Work request:
Only lines that contain the string "issues" should be returned from the material below.

Input data:
▬▬▬
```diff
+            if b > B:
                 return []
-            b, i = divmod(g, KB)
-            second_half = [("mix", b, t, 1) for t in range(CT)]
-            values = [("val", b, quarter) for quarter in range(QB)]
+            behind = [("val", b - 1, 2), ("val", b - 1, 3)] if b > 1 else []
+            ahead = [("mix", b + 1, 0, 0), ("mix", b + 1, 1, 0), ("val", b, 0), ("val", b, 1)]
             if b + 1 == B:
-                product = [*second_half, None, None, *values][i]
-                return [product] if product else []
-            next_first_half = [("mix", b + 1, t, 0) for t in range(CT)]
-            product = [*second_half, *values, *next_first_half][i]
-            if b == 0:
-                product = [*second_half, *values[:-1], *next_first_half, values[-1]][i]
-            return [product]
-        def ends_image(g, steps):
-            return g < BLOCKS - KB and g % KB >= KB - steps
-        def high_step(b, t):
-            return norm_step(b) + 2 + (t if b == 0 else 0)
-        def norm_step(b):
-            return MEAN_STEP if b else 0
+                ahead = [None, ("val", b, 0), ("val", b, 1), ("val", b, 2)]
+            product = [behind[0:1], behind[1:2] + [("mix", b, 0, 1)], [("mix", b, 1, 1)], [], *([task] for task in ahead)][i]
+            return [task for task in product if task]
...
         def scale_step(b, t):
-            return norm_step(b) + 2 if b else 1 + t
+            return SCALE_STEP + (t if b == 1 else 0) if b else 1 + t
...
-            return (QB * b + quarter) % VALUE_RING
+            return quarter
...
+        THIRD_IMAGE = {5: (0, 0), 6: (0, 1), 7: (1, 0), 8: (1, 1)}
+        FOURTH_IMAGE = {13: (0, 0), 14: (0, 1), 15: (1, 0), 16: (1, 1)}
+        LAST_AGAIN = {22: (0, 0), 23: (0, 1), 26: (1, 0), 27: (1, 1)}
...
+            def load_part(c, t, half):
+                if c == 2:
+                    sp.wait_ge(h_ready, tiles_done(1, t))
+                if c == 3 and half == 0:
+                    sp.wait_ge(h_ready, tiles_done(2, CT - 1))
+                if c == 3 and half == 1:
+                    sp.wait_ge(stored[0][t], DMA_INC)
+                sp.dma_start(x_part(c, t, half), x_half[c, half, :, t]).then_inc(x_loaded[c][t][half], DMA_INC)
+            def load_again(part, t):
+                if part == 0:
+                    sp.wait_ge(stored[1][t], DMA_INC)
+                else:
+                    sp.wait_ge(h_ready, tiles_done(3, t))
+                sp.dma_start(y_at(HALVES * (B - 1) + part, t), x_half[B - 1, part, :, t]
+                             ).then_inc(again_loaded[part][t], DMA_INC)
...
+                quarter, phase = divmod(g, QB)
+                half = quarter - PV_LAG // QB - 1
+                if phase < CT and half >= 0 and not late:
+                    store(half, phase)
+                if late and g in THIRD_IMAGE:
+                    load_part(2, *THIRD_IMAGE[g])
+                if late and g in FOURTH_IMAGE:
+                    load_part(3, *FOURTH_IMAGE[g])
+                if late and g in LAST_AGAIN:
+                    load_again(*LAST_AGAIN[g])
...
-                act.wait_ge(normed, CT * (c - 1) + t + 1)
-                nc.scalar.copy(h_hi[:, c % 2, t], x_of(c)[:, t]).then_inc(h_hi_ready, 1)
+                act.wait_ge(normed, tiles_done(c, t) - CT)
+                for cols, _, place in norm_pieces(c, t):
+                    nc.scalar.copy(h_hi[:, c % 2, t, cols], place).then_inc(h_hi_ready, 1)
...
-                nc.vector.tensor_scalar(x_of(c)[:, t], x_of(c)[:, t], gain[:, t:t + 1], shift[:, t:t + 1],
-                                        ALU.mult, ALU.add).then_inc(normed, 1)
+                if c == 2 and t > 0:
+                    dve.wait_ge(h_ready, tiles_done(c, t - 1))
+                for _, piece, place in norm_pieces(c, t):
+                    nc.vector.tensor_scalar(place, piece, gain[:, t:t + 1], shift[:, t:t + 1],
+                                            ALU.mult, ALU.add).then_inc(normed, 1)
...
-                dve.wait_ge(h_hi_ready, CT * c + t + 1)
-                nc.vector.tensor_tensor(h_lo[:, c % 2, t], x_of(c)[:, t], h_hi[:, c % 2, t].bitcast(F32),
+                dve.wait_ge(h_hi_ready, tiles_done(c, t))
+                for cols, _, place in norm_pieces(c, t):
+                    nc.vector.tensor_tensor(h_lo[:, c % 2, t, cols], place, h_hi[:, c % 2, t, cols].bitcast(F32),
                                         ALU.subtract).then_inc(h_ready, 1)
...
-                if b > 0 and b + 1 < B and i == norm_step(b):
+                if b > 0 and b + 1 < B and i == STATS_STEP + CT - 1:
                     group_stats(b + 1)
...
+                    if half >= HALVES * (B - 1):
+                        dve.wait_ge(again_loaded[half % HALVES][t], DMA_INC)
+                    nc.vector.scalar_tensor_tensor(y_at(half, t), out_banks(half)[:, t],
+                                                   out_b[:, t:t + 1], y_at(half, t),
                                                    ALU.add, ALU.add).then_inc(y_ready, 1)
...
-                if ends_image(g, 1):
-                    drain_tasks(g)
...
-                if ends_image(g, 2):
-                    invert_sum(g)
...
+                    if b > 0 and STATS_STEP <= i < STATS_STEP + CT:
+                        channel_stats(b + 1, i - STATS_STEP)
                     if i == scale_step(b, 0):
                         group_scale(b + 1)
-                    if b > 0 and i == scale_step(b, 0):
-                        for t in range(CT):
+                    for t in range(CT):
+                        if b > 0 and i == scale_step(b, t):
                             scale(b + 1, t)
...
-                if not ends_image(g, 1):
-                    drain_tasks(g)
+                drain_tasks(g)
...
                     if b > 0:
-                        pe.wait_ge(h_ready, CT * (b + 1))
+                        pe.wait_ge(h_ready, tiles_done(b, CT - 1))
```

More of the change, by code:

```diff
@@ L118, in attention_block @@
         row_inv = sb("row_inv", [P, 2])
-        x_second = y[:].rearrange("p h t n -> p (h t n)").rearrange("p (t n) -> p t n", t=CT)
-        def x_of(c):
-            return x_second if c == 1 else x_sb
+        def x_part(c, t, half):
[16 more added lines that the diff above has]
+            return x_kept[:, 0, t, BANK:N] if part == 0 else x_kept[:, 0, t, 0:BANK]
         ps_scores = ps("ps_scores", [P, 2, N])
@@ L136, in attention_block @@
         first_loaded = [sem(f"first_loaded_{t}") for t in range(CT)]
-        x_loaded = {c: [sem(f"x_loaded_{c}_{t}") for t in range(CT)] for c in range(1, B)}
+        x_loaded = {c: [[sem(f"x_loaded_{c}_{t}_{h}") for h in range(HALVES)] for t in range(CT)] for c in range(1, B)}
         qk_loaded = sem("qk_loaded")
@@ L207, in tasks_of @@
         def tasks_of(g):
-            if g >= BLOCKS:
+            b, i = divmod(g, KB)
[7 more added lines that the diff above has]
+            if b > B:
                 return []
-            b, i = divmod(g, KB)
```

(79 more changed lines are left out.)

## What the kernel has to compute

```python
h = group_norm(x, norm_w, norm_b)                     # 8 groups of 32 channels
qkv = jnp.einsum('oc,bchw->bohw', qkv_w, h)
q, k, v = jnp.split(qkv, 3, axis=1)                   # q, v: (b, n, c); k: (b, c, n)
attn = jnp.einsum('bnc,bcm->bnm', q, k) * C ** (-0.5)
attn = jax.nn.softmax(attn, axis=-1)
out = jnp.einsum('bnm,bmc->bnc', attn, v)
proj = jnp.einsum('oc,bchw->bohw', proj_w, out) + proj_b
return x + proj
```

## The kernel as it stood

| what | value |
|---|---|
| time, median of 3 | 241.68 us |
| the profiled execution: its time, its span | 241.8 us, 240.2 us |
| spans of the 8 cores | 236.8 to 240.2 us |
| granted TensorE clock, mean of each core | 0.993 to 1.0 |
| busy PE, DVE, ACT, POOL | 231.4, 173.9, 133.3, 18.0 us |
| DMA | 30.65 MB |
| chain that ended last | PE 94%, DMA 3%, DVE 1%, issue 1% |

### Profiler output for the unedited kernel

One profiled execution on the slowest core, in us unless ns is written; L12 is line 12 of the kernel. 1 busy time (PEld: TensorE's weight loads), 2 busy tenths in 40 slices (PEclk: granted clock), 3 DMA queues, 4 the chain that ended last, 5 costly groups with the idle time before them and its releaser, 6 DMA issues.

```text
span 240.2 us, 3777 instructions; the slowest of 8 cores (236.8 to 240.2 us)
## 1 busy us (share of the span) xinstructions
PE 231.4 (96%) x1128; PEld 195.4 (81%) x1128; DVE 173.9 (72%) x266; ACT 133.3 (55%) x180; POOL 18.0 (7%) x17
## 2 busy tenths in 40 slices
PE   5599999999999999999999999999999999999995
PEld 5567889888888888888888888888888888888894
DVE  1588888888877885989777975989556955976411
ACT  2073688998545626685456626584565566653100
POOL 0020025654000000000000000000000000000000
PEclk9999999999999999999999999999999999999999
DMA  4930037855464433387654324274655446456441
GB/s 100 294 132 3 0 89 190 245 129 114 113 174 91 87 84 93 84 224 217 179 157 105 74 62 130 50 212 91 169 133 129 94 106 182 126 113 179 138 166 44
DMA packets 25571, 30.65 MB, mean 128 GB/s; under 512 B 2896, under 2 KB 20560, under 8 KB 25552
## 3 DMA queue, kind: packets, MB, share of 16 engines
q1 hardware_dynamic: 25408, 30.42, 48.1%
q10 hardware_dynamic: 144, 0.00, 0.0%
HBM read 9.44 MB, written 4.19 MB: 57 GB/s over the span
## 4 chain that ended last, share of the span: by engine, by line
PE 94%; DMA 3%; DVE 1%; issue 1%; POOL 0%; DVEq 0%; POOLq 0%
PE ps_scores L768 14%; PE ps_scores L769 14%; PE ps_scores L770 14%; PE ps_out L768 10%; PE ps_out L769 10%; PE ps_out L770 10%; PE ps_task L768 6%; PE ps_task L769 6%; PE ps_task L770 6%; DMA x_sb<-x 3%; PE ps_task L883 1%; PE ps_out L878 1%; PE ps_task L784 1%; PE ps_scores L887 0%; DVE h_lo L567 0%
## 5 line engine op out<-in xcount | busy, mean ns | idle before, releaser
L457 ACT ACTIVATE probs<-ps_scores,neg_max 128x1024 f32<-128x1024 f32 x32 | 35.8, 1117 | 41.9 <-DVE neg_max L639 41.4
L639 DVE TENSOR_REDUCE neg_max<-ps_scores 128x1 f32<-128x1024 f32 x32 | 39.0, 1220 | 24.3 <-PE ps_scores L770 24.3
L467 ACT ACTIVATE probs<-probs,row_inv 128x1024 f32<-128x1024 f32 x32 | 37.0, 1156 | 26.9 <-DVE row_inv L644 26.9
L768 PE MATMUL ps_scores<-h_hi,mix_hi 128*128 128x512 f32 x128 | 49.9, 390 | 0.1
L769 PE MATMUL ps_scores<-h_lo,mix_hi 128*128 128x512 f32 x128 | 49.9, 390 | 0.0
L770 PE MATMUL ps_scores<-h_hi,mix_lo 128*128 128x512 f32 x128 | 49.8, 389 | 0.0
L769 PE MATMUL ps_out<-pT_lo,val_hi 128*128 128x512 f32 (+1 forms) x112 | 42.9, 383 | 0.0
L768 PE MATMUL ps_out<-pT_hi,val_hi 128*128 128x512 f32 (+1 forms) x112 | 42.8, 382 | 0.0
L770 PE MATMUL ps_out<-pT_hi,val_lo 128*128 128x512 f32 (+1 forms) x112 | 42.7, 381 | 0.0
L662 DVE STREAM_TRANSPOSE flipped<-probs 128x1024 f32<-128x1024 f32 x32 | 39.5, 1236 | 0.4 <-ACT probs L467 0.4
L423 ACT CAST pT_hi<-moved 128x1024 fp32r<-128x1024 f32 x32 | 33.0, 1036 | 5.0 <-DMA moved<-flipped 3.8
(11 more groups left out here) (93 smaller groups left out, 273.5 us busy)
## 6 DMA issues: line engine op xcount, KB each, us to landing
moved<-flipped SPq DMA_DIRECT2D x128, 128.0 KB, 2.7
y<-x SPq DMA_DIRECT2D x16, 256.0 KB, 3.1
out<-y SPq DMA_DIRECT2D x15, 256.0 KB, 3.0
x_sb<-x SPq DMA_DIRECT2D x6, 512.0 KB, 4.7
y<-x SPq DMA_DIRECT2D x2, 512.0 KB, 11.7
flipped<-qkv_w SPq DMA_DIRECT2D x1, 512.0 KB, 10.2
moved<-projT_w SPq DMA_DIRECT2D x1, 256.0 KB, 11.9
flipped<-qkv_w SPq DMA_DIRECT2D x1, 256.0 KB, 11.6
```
▬▬▬
Answer section:
One profiled execution on the slowest core, in us unless ns is written; L12 is line 12 of the kernel. 1 busy time (PEld: TensorE's weight loads), 2 busy tenths in 40 slices (PEclk: granted clock), 3 DMA queues, 4 the chain that ended last, 5 costly groups with the idle time before them and its releaser, 6 DMA issues.
## 6 DMA issues: line engine op xcount, KB each, us to landing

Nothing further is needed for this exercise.